------ DATA PROVIDED ------

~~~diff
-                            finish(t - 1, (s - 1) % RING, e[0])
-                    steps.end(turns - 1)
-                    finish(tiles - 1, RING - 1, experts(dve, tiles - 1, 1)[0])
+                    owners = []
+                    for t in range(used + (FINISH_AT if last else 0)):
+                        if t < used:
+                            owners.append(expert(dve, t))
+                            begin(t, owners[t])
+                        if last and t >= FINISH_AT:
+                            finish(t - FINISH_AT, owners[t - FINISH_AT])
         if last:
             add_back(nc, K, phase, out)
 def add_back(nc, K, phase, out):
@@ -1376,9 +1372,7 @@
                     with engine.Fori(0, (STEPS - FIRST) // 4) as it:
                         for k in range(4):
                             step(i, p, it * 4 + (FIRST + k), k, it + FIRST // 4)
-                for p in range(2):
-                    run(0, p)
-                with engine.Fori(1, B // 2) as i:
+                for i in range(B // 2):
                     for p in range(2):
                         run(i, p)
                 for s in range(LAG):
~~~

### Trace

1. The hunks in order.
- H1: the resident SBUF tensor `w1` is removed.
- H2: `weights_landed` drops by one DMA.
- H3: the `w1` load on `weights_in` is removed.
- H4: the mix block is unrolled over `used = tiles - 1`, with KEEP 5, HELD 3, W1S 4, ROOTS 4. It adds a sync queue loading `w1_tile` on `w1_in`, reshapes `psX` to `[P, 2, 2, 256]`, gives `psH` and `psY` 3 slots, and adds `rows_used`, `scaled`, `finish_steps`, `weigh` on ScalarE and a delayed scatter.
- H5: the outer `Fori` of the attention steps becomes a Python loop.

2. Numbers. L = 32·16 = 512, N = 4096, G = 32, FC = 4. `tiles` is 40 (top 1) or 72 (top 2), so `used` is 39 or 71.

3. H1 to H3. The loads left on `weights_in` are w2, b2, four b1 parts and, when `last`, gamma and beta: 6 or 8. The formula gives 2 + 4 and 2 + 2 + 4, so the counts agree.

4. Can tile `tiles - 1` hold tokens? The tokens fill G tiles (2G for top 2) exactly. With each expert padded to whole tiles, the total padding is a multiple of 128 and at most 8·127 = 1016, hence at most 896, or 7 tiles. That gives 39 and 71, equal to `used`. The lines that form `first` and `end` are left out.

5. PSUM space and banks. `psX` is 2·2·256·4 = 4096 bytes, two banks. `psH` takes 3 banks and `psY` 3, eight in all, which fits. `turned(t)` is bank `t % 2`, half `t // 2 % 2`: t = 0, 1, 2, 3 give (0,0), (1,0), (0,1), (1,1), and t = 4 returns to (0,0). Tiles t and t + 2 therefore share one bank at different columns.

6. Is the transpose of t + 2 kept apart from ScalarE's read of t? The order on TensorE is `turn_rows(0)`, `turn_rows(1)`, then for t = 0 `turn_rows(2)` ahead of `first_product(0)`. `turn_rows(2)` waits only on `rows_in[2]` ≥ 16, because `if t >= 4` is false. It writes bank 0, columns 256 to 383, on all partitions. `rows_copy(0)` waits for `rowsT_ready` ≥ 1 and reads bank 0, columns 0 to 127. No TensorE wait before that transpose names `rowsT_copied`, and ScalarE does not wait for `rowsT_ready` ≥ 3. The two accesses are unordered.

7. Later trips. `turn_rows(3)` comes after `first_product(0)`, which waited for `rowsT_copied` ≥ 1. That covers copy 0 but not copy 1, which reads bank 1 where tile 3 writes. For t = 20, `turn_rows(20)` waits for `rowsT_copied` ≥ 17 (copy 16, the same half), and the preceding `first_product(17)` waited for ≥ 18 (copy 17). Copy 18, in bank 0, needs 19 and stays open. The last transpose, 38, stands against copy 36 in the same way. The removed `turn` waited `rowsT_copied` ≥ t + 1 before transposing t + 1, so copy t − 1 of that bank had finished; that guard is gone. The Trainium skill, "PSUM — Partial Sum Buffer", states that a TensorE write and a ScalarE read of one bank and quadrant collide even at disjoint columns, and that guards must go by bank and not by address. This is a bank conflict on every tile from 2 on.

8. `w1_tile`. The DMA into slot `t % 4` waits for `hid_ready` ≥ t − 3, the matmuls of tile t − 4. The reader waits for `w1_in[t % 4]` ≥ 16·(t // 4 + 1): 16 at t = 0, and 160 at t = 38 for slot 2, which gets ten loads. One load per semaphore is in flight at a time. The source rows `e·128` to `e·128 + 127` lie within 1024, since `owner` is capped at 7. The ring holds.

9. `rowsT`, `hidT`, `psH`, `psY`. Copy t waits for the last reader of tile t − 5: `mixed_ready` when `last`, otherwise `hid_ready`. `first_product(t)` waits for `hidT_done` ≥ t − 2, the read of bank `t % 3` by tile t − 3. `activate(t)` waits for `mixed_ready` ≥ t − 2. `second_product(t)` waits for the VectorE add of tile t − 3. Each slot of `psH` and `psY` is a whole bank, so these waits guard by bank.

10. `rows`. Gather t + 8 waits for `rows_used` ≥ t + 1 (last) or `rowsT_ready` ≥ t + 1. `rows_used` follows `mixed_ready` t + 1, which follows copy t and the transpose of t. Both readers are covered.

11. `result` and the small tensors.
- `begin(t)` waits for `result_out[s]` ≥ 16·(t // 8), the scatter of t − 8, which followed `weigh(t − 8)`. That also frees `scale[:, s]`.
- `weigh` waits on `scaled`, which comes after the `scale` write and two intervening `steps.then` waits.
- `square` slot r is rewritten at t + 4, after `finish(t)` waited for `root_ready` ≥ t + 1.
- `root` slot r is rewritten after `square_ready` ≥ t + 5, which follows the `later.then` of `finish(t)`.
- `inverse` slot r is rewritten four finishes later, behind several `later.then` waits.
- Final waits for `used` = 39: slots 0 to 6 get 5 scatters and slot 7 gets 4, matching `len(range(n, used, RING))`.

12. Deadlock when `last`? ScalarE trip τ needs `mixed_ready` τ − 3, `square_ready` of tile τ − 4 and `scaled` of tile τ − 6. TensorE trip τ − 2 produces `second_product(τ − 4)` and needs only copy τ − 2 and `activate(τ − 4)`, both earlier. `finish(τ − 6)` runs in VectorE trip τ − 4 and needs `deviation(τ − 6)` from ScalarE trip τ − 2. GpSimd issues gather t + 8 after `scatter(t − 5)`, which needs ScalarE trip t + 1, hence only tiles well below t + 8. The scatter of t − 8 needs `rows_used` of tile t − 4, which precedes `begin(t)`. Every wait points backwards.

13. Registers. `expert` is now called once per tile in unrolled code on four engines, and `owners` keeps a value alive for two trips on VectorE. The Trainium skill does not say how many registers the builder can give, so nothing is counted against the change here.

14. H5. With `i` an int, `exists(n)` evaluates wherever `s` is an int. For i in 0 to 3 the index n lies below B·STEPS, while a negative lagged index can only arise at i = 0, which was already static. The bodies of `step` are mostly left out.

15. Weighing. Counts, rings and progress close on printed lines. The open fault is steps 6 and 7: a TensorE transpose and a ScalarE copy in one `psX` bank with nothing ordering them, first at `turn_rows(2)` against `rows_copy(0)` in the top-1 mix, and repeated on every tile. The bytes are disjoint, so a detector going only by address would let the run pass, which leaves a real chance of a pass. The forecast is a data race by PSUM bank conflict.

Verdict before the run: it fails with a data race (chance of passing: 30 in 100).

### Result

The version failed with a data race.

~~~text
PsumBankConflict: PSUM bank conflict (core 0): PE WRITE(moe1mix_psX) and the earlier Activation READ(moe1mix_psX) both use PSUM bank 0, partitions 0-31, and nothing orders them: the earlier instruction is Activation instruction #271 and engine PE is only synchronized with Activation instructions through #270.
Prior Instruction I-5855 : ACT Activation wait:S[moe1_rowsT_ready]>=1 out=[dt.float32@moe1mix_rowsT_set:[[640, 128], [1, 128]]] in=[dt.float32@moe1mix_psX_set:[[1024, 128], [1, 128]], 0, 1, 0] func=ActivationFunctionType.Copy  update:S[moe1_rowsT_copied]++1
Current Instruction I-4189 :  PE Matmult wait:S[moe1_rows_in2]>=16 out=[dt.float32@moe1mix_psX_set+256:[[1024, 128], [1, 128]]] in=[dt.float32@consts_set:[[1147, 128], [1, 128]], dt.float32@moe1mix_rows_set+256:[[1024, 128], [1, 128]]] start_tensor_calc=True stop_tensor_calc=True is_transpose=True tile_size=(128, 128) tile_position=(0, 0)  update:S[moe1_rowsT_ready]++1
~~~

------

> YOUR INSTRUCTIONS
Pick out every line of the listing containing the word "slots", and show those lines.

> ANSWER FOR THIS EXERCISE
- H4: the mix block is unrolled over `used = tiles - 1`, with KEEP 5, HELD 3, W1S 4, ROOTS 4. It adds a sync queue loading `w1_tile` on `w1_in`, reshapes `psX` to `[P, 2, 2, 256]`, gives `psH` and `psY` 3 slots, and adds `rows_used`, `scaled`, `finish_steps`, `weigh` on ScalarE and a delayed scatter.
- Final waits for `used` = 39: slots 0 to 6 get 5 scatters and slot 7 gets 4, matching `len(range(n, used, RING))`.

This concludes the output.